Konferensi tingkat dunia  yang diikuti 700 delegasi dari 50 negara ini merupakan  agenda dua tahunan dari ICDE. Acara  yang digelar di  Nusa Dua, Bali, 2 – 5 Oktober lalu, bertemakan “Expanding Horizons – New Approaches to ODL” (Memperluas Cakrawala – Pendekatan Baru dalam ODL). Konferensi ini merupakan forum berbagi pengalaman, gagasan, dan strategi esensial dan praktis di kalangan komunitas sesama institusi dan praktisi  ODL .
Tian yang juga terpilih menjadi anggota eksekutif  komisi ICDE berharap agar organisasi internasional ODL memperhatikan  sistem ODL di negara-negara  berkembang seperti Indonesia dan Asia lainnya yang  infrastruktur backbone serat optic-nya masih  belum merata.
“Untuk akses broadband dan internet, Amerika Serikat dan Eropa memang  terdepan, sementara Asia Timur dan Asia Tenggara, seperti Korea Selatan, Jepang dan  China cukup sukses dengan pertumbuhan akses pita lebar ini,” sambungnya.
Tian mencontohkan, negara China itu  basis UT-nya adalah The China Central Radio dan TV University  yang sekarang sudah berganti nama menjadi The Open University of China.  Nmaun, meski infrastruktur TI-nya  sudah memadai, penetrasi broadband-nya masih sedikit dari total jumlah penduduknya.
“China memiliki kesamaan dengan Indonesia, dimana masyarakatnya belum semuanya siap ber-online ria walaupun infrastrukturnya sudah memadai.  Apalagi pengguna internet di Indonesia masih lebih banyak menggunakan ponsel dari pada perangkat lain,” tambahnya.

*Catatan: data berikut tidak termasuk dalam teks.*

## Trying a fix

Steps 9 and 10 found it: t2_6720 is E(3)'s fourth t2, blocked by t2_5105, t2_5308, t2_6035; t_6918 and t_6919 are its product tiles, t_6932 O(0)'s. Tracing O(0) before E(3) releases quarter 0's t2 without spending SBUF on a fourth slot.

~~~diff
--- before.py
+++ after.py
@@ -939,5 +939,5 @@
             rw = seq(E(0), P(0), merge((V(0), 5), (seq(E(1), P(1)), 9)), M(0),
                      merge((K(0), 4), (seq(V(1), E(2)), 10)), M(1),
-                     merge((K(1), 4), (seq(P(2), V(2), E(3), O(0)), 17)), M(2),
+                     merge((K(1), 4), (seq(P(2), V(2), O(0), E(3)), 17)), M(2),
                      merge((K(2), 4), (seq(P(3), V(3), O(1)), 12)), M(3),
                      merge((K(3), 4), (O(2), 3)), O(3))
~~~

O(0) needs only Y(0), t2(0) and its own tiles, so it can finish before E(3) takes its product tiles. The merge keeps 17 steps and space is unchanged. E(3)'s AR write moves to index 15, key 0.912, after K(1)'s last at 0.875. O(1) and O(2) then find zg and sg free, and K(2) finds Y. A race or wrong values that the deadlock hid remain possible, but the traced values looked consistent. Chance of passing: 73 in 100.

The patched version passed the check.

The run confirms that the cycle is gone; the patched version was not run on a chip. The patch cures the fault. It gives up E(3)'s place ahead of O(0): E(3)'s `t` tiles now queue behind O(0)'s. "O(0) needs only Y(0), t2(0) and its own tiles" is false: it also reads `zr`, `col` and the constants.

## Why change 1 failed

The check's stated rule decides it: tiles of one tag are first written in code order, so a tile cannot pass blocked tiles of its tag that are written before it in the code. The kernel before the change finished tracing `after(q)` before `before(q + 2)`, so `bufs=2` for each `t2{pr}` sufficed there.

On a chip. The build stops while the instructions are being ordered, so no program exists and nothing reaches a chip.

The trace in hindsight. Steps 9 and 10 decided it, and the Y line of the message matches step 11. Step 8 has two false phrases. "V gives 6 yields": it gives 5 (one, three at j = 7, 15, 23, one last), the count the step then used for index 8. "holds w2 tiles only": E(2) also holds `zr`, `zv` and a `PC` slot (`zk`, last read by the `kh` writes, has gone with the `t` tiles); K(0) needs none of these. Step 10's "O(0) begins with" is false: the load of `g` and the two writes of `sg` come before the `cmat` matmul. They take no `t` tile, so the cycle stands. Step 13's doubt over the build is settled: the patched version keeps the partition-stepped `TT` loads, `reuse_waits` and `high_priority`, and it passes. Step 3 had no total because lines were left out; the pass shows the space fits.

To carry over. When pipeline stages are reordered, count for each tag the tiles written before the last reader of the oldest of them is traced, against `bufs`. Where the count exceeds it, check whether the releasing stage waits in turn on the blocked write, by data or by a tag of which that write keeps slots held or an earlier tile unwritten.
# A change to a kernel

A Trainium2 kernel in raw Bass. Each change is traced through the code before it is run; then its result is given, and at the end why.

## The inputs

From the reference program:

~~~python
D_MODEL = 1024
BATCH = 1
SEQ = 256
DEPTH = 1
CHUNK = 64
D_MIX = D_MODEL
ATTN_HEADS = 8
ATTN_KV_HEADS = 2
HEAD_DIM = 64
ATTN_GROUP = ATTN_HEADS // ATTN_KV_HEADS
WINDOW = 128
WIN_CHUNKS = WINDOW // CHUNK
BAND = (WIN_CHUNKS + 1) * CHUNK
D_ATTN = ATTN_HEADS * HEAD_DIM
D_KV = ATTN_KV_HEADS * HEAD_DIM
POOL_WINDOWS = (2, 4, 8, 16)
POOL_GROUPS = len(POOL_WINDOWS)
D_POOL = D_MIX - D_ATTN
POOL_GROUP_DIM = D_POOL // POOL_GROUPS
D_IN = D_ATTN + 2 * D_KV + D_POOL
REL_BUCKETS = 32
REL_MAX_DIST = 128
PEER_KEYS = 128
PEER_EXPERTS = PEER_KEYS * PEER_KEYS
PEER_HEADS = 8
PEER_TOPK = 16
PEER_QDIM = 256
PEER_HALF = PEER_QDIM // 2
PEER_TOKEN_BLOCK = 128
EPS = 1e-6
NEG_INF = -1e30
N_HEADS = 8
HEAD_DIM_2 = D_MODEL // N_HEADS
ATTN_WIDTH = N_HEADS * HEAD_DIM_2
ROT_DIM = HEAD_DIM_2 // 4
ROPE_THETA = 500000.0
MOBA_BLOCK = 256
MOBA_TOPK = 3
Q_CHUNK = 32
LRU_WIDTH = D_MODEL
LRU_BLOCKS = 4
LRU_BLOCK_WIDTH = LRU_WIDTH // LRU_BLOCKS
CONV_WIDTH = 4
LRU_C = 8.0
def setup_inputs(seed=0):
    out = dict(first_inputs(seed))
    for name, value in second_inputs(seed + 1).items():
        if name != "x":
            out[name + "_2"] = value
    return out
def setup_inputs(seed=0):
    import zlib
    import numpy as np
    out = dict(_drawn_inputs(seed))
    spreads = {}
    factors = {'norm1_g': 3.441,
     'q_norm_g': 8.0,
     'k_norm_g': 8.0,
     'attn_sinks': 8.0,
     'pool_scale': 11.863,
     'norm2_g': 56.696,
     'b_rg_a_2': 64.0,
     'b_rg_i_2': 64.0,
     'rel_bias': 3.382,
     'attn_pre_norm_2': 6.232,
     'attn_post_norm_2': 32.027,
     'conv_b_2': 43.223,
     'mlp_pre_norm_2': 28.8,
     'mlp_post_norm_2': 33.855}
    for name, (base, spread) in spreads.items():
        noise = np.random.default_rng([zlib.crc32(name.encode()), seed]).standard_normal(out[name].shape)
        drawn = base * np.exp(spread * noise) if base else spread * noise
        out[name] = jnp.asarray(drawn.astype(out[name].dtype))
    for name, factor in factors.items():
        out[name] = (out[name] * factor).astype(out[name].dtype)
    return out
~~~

Sementara itu, Menteri Pendidikan Nasional  Muhammad Nuh mengatakan,  teknologi yang diterapkan dalam sistem  ODL harus dieksploitasi agar  memberikan nilai tambah  maksimal. Sebab, nilai standar pada teknologi ODL adalah koneksi dan transaksi.
“Perkembangan teknologi saat ini telah merevolusi, membantu kita dalam melakukan interaksi. Interaksi  terpusat  melalui portal dalam  konsep web 1.0 telah mengalami perubahan mendasar  menjadi  interaksi jejaring dalam konsep web 2.0 yang mengedepankan ruang terbuka bagi siapapun untuk berekspresi,” kata Nuh.
Menurutnya, konsep interaksi  jejaring atau kolaborasi merupakan nilai lanjutan dari tenknologi ODL, setelah koneksi dan transaksi. Implementasinya adalah sebuah sistem terbuka agar pembelajar memasukkan konten melalui tahapan evaluasi.
“Nilai kolaborasi ini akan menghasilkan konten yang beragam sehingga terjadilah konsep  pengajaran ideal, dimana pembelajar memperoleh  pelajaran sesuai dengan kebutuhan dan kemampuannya,” tambahnya.
Sehubungan dengan itu, Kementerian Diknas tengah mengembangkan Rumah Belajar  yaitu suatu sIstem berbagi  materi e-Pembelajaran yang mendukung ODL. Sistem tersebut dibuat dengan konsep partisipatif dan kolaboratif dengan menggunakan platform konten bersama (sharable content).
Nuh berharap,   rumah belajar  ini  akan menjadi program e-Pendidikan nasional  (National e-Education Gateway) agar terjadi hubungan antara pusat-pusat ODL di negara- negara lain dengan Indonesia dalam suatu jejaring ODL global.